Son agacement monte d’un cran jusqu’à ce qu’il entende enfin le bruit d’un moteur dans l’allée. Il se précipite vers la fenêtre et aperçoit Émilie qui entre dans la cour. Le gardien referme le portail derrière elle. Ce qui le met hors de lui, ce n’est pas seulement son retour tardif, mais le sourire éclatant qui illumine son visage. Un sourire qu’il n’a pas vu depuis bien longtemps.
Elle descend de la voiture avec une insouciance presque provocante et entre à l’intérieur. Michael l’attend de pied ferme.
— D’où viens-tu ? » demande-t-il d’une voix froide.
Émilie arque un sourcil, amusée par son ton autoritaire.
— C’est quoi cette question ? M’as-tu envoyé quelque part?
— Ne me fais pas perdre patience, Émilie ! D’où viens-tu, et pourquoi tu ne répondais pas à mes appels ?
— Parce que j’étais au volant, Monsieur mon mari. Je suis sortie pour me distraire. D’ailleurs, rappelle-moi, c'était quand la dernière fois que tu as pris la peine de m’emmener quelque part ?
— Quoi ?!
— Tu as très bien compris. Et sache que je n’ai ni le temps ni l’énergie pour une dispute ce soir. Je suis fatiguée, et j’ai besoin de sommeil pour faire passer l’effet de l’alcool qui résonne encore en moi.
Michael écarquille les yeux.
— Donc, tu es sortie en pleine nuit, laissant nos enfants à la maison, pour aller te saouler ? Félicitations, vraiment !
Émilie croise les bras, visiblement peu impressionnée.
— Tu as vu quelqu’un me ramener ici ? Si j’étais ivre, crois-tu que j’aurais pu conduire ? Je ne veux pas de problème, Michael.
— Tu fais quelque chose d’inacceptable, je te confronte et tu me dis que tu ne veux pas de problème ?! Explique-moi ce qui t’arrive, Émilie !
— Oh, tu veux parler de ce qui est à l’origine de tout ça ? » dit-elle en haussant un sourcil moqueur. « Très bien, parlons-en ! Comme je dois encaisser ton mépris quotidien ? Comme je dois fermer les yeux sur le fait que tu passes plus de temps avec ta directrice adjointe qu’avec ta propre femme ?
Michael ouvre la bouche pour répliquer, mais elle ne lui en laisse pas le temps.

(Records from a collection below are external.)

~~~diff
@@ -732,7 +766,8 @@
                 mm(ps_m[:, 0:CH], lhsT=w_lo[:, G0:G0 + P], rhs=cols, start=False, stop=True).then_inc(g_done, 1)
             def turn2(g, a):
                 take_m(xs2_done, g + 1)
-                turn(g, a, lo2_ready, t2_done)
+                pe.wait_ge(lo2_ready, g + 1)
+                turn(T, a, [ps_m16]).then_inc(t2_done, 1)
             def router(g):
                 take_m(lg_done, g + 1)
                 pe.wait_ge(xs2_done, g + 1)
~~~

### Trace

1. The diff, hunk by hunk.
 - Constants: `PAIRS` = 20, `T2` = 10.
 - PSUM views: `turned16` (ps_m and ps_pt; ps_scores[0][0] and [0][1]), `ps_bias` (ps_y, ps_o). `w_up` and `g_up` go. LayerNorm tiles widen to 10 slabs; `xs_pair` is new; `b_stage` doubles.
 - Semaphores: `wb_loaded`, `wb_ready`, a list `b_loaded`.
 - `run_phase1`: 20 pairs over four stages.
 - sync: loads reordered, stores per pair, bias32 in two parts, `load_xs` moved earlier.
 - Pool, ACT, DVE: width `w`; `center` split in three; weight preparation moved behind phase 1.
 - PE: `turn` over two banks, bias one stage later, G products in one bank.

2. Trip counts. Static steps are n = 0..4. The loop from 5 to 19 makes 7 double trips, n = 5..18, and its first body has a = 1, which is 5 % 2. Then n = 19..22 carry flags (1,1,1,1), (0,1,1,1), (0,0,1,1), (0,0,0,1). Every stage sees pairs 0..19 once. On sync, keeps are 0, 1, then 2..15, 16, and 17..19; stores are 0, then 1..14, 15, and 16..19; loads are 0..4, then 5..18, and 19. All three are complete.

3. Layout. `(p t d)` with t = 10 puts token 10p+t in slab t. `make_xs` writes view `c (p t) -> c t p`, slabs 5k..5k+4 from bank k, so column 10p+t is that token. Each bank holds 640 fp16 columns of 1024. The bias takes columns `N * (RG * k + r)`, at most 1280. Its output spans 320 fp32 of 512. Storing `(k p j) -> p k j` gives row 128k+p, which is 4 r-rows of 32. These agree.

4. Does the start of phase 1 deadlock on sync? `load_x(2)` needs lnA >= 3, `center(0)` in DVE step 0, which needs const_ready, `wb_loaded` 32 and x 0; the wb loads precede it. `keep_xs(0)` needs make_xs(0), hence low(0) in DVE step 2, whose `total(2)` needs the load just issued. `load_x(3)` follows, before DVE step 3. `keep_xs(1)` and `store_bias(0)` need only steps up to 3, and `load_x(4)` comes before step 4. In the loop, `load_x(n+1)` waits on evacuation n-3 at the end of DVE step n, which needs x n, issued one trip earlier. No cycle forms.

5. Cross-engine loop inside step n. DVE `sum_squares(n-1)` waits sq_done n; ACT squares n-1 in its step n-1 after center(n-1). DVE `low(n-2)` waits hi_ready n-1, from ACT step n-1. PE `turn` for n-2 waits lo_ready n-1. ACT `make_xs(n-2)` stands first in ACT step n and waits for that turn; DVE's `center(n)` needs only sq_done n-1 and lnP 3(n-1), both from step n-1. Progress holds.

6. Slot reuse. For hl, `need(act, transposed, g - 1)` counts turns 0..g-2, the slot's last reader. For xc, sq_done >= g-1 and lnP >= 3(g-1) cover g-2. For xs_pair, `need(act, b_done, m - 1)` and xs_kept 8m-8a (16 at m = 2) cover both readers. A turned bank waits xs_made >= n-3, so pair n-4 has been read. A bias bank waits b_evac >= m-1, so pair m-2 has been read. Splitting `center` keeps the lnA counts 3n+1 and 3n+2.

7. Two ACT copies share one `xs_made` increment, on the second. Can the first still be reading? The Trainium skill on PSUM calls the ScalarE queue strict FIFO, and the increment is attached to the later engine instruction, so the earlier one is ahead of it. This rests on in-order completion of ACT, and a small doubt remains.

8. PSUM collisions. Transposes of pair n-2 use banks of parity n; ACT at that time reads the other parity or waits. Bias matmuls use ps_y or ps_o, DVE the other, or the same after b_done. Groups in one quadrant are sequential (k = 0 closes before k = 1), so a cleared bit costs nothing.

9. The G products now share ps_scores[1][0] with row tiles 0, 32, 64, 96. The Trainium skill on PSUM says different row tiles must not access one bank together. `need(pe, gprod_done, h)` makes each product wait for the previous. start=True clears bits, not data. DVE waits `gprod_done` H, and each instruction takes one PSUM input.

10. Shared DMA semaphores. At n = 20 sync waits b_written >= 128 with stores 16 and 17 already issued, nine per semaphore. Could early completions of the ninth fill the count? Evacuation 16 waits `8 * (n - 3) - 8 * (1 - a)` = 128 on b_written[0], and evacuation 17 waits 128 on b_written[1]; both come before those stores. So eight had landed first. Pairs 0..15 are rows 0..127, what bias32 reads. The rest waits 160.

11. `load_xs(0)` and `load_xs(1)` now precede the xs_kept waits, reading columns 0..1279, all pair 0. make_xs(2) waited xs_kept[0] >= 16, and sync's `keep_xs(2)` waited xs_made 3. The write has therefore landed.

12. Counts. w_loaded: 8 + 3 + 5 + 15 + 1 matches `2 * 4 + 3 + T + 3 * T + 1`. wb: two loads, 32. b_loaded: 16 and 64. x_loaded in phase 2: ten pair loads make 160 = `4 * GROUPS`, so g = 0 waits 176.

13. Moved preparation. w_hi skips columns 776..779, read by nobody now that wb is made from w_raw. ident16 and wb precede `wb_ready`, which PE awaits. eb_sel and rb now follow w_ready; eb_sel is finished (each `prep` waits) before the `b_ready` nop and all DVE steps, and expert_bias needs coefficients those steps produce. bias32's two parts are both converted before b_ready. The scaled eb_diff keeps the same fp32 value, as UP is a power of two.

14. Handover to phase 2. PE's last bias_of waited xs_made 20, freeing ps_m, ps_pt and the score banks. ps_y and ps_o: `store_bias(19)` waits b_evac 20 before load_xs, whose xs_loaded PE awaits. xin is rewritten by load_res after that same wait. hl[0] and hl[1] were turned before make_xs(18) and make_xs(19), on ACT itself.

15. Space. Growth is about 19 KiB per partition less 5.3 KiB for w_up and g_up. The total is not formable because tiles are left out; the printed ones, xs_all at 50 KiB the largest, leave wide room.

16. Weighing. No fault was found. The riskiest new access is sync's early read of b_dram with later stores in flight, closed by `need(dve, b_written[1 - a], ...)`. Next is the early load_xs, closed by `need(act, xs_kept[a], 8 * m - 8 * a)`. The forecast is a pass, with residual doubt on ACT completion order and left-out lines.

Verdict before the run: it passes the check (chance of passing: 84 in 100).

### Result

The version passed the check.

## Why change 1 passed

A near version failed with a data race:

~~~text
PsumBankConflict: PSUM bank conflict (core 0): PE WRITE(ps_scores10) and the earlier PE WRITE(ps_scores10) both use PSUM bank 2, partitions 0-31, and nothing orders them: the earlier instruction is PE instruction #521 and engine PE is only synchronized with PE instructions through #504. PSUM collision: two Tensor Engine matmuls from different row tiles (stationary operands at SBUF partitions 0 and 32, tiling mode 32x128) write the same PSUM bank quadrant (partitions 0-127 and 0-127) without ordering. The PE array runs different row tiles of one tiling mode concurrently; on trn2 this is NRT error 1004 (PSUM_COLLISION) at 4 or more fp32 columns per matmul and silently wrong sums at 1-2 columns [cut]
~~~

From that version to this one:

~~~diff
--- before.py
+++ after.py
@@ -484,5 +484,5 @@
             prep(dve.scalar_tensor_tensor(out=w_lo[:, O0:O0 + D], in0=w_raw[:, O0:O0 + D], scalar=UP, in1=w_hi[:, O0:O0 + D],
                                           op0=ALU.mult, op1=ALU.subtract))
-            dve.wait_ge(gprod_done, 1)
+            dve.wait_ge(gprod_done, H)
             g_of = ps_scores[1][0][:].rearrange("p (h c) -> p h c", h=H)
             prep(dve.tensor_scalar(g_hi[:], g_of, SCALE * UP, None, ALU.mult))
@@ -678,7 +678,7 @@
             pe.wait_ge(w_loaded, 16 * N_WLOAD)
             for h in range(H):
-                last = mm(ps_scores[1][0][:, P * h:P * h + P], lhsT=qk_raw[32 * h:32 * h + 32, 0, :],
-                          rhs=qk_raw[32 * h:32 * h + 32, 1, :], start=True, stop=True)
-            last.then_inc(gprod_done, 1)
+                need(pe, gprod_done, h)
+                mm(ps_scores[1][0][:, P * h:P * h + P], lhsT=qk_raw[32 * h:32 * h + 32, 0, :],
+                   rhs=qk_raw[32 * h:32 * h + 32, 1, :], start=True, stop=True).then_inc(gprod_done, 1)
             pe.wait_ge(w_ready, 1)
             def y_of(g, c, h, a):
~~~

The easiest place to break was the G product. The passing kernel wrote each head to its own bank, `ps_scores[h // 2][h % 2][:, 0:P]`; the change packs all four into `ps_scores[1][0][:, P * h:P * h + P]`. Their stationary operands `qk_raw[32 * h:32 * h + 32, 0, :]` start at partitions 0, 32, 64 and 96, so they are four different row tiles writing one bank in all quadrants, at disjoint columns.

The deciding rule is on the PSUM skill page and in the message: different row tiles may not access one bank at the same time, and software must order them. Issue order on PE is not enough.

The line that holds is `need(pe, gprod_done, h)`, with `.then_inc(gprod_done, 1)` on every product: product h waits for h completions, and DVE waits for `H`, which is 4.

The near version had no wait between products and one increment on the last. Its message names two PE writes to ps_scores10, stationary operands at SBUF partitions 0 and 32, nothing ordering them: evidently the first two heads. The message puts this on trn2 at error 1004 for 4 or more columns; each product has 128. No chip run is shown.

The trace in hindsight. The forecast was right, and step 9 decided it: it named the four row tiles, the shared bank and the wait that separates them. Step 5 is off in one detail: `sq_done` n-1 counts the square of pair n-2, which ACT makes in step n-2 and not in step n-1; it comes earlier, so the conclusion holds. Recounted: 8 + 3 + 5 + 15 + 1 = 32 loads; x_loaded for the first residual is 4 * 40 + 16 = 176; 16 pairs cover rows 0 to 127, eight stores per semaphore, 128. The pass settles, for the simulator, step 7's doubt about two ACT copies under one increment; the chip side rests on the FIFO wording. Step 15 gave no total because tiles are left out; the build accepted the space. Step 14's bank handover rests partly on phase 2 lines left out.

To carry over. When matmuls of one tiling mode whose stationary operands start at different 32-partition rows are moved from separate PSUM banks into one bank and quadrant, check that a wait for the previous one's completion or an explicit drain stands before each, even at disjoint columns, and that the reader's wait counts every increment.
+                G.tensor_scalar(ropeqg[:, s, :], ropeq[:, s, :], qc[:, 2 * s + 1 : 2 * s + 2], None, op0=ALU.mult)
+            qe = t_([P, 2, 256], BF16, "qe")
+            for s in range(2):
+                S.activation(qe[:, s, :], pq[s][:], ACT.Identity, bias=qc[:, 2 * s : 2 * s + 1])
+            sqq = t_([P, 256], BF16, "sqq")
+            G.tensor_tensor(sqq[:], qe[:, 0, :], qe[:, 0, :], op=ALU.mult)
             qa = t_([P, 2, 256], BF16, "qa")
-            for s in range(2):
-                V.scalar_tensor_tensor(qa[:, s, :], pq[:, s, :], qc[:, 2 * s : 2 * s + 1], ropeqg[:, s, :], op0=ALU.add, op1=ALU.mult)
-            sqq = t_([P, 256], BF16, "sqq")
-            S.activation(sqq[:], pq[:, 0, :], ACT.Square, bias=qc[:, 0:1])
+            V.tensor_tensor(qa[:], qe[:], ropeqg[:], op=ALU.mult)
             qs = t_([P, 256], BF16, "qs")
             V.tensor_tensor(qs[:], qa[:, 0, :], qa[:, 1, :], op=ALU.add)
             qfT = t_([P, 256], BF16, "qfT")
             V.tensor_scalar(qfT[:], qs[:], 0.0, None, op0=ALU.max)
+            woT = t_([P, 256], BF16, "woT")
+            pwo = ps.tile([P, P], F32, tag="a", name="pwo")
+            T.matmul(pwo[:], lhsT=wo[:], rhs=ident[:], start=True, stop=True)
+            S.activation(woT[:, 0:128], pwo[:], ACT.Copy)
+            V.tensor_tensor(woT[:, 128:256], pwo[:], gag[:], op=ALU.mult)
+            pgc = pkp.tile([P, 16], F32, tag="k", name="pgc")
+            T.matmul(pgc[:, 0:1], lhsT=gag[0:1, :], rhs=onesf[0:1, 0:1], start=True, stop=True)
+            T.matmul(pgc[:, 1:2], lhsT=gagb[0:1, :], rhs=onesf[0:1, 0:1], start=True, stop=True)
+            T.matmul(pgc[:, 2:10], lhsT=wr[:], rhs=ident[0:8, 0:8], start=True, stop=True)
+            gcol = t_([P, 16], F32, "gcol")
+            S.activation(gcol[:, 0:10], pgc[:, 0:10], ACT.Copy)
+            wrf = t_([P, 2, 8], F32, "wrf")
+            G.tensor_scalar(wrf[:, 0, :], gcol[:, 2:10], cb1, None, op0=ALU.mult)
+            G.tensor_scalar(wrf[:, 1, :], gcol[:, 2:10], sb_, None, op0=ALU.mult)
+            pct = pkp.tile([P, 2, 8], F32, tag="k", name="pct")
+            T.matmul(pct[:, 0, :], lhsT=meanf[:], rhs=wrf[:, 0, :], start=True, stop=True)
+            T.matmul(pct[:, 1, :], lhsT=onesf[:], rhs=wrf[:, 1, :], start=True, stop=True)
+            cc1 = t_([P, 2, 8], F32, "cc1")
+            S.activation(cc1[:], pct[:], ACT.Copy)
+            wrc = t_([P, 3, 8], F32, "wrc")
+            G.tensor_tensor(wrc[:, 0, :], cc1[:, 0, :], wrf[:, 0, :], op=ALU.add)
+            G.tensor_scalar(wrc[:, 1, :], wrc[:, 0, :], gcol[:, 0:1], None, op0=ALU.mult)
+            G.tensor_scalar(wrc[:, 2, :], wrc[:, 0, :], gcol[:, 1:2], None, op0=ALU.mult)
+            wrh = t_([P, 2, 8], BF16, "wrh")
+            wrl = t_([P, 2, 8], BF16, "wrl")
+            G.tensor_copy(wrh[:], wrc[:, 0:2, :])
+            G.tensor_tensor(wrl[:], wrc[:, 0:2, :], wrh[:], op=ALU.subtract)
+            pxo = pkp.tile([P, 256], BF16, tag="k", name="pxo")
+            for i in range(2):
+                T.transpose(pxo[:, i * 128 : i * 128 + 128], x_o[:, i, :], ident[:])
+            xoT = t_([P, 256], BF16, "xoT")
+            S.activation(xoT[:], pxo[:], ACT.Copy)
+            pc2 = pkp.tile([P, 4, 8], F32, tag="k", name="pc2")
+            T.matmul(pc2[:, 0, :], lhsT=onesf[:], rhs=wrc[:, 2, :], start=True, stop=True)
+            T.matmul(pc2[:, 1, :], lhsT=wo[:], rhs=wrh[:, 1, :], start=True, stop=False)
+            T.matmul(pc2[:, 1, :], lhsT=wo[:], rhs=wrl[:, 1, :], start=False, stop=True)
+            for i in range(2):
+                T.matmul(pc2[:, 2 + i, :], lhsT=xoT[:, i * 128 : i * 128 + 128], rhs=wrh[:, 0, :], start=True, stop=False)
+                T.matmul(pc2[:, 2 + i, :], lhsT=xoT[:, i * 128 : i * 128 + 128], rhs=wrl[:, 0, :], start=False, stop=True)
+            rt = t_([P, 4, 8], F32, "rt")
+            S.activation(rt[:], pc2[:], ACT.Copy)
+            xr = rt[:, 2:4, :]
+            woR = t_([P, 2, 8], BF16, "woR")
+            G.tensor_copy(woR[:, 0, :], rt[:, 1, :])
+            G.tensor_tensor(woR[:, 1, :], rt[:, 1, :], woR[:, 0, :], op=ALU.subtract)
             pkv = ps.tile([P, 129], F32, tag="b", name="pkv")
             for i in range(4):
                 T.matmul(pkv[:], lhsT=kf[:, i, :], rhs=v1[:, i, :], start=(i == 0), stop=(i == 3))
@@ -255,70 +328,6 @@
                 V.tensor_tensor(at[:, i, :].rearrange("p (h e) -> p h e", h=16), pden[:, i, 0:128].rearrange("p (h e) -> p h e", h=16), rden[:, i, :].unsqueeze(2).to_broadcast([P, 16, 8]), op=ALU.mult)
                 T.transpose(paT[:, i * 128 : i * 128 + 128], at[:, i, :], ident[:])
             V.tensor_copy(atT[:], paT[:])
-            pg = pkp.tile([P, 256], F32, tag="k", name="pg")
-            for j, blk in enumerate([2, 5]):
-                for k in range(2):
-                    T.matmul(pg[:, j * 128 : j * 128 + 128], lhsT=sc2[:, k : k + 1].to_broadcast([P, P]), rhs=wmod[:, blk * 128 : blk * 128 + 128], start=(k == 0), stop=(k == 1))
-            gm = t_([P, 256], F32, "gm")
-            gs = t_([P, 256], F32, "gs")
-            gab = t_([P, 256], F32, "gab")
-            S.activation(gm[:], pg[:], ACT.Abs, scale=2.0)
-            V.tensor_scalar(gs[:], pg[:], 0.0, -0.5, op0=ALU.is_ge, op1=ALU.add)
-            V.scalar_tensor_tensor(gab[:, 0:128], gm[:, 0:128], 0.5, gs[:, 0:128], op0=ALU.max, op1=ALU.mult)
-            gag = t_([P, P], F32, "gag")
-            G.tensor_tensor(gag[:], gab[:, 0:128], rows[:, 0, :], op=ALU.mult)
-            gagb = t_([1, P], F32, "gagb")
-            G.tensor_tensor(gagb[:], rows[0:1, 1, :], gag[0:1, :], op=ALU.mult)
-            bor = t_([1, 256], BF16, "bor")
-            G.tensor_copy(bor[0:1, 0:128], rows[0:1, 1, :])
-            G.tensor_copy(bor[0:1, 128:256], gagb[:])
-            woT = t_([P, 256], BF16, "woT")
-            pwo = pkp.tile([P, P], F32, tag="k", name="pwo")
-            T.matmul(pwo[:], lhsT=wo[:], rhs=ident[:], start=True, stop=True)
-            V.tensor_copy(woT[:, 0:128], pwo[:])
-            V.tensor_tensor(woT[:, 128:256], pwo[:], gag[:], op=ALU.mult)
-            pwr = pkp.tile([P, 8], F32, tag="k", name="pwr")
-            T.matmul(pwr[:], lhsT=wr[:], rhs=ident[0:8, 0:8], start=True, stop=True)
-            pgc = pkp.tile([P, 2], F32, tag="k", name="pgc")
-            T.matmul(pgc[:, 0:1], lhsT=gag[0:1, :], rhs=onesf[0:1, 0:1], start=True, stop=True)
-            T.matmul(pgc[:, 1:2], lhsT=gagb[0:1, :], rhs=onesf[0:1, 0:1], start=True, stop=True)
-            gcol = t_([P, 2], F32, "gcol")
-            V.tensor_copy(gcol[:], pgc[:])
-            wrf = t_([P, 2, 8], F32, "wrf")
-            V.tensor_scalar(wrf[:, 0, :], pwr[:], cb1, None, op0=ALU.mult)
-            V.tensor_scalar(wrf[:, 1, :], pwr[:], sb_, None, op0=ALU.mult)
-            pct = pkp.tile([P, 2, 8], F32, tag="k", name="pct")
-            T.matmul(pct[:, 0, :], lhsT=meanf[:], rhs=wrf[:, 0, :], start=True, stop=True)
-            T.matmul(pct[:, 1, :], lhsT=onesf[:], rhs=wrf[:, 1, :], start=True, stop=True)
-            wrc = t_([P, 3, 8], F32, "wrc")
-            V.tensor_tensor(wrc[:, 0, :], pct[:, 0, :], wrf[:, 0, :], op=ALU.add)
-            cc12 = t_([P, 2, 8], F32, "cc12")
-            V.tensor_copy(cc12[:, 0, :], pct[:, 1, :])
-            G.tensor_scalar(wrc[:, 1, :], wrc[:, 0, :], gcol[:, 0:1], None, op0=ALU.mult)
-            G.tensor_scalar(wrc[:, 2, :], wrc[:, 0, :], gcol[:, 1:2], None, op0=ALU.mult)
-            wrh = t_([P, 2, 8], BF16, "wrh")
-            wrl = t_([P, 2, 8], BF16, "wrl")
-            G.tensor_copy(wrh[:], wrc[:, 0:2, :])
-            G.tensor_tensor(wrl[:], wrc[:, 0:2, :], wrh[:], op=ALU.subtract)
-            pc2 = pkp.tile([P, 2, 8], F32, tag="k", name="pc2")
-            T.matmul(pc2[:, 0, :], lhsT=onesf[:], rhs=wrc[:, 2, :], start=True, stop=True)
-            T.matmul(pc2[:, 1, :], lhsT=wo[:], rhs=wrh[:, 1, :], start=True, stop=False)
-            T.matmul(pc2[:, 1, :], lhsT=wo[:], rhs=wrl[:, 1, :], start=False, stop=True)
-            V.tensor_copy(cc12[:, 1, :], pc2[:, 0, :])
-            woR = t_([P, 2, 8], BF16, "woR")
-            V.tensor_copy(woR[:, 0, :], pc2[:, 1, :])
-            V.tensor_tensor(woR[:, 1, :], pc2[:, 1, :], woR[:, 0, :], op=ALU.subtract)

— Tu veux savoir ce qui est en train de changer, Michael ? C’est moi. Moi, qui ne suis plus prête à être ton petit chien fidèle qui attend patiemment un mari absent, un homme qui ne se soucie plus de sa femme. J’ai été patiente, j’ai été compréhensive, j’ai donné tout le respect nécessaire à ce mariage, mais j’ai fini par comprendre une chose essentielle : tu ne le mérites pas.
Elle s’approche de lui, le regard perçant.
— Tu es juste un homme qui voulait une épouse pour se donner un titre. Rien de plus.
Sur ces mots, elle tourne les talons et quitte le salon sans un regard en arrière. Michael reste figé, stupéfait. Pour la première fois, il a l’impression de perdre le contrôle sur sa femme.